* [Prompt]:
Your answer should reproduce every line of the material in which the word "into" occurs.

Data for review Block Start

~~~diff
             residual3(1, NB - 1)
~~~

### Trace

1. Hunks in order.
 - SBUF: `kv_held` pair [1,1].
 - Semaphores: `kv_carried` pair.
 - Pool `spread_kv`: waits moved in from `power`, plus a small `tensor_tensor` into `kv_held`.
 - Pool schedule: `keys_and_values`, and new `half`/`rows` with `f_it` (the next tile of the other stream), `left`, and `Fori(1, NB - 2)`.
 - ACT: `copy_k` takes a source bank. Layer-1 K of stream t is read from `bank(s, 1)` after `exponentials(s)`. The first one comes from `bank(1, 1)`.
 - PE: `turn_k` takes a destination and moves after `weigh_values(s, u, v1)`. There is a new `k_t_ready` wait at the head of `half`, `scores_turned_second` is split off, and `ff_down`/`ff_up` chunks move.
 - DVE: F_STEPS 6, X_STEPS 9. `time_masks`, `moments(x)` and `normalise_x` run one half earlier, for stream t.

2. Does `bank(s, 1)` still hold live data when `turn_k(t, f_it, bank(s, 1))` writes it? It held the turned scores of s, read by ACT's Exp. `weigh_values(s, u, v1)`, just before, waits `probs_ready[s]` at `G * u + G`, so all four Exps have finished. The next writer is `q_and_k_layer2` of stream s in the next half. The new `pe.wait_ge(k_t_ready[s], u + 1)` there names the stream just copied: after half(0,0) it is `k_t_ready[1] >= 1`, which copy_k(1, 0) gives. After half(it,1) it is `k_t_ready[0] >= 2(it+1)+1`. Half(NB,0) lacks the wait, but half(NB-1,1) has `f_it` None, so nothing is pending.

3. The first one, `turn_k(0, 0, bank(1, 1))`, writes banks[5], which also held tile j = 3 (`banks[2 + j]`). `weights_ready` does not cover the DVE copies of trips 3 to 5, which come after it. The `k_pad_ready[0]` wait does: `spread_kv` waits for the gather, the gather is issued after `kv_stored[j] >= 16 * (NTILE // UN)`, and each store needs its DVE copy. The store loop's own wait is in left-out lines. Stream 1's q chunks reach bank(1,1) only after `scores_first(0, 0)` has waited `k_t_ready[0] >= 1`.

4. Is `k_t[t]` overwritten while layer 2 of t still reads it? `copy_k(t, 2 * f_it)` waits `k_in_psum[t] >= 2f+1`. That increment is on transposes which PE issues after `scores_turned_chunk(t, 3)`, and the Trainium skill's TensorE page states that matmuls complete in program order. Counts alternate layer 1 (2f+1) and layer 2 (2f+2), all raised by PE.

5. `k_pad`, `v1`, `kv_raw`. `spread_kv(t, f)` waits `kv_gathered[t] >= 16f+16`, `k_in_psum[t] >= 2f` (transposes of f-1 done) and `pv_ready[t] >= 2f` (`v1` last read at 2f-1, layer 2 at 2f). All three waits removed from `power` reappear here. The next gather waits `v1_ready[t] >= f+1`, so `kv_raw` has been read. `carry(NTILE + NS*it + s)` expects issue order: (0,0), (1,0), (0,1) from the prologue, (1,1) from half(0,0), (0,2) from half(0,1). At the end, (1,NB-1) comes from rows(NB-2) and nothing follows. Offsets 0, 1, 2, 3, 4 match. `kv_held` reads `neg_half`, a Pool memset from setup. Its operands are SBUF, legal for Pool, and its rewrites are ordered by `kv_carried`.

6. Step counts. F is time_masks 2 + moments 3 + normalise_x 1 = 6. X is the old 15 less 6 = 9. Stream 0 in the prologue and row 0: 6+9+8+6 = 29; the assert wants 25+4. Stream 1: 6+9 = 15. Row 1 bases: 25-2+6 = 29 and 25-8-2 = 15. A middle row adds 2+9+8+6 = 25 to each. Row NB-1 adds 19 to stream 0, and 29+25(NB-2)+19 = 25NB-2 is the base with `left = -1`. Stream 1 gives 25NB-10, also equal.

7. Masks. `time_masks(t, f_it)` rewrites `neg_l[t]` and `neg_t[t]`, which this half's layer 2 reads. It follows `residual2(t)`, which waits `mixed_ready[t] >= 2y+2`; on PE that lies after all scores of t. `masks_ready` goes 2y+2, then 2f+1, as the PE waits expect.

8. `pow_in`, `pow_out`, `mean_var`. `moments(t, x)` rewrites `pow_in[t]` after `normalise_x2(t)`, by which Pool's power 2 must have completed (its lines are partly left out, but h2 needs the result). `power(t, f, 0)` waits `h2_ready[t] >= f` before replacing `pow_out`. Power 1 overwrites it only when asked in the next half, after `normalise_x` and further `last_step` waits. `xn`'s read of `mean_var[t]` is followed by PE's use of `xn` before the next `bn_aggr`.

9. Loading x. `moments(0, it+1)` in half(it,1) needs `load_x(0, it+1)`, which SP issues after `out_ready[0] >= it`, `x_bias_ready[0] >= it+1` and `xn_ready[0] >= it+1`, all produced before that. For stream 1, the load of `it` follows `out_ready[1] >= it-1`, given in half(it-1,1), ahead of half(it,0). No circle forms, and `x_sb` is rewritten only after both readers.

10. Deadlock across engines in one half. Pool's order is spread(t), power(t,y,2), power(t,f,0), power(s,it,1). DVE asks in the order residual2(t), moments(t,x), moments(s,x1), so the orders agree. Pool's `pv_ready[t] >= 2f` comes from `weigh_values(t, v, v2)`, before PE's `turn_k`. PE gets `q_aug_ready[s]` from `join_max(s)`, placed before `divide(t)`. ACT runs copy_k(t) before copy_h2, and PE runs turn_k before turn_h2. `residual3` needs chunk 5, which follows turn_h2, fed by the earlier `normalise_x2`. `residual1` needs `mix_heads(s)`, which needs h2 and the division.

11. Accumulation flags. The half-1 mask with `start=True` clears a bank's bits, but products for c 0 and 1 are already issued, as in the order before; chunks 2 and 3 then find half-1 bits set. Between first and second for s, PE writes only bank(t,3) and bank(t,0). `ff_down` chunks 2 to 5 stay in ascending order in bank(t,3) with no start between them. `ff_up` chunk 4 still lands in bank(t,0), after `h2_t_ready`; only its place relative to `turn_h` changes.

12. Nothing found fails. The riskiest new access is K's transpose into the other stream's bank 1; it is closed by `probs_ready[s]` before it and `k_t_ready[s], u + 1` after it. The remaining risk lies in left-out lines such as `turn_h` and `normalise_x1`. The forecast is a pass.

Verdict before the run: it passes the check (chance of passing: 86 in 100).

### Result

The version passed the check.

Data for review Block End

* [Reply]:
 - Pool `spread_kv`: waits moved in from `power`, plus a small `tensor_tensor` into `kv_held`.
12. Nothing found fails. The riskiest new access is K's transpose into the other stream's bank 1; it is closed by `probs_ready[s]` before it and `k_t_ready[s], u + 1` after it. The remaining risk lies in left-out lines such as `turn_h` and `normalise_x1`. The forecast is a pass.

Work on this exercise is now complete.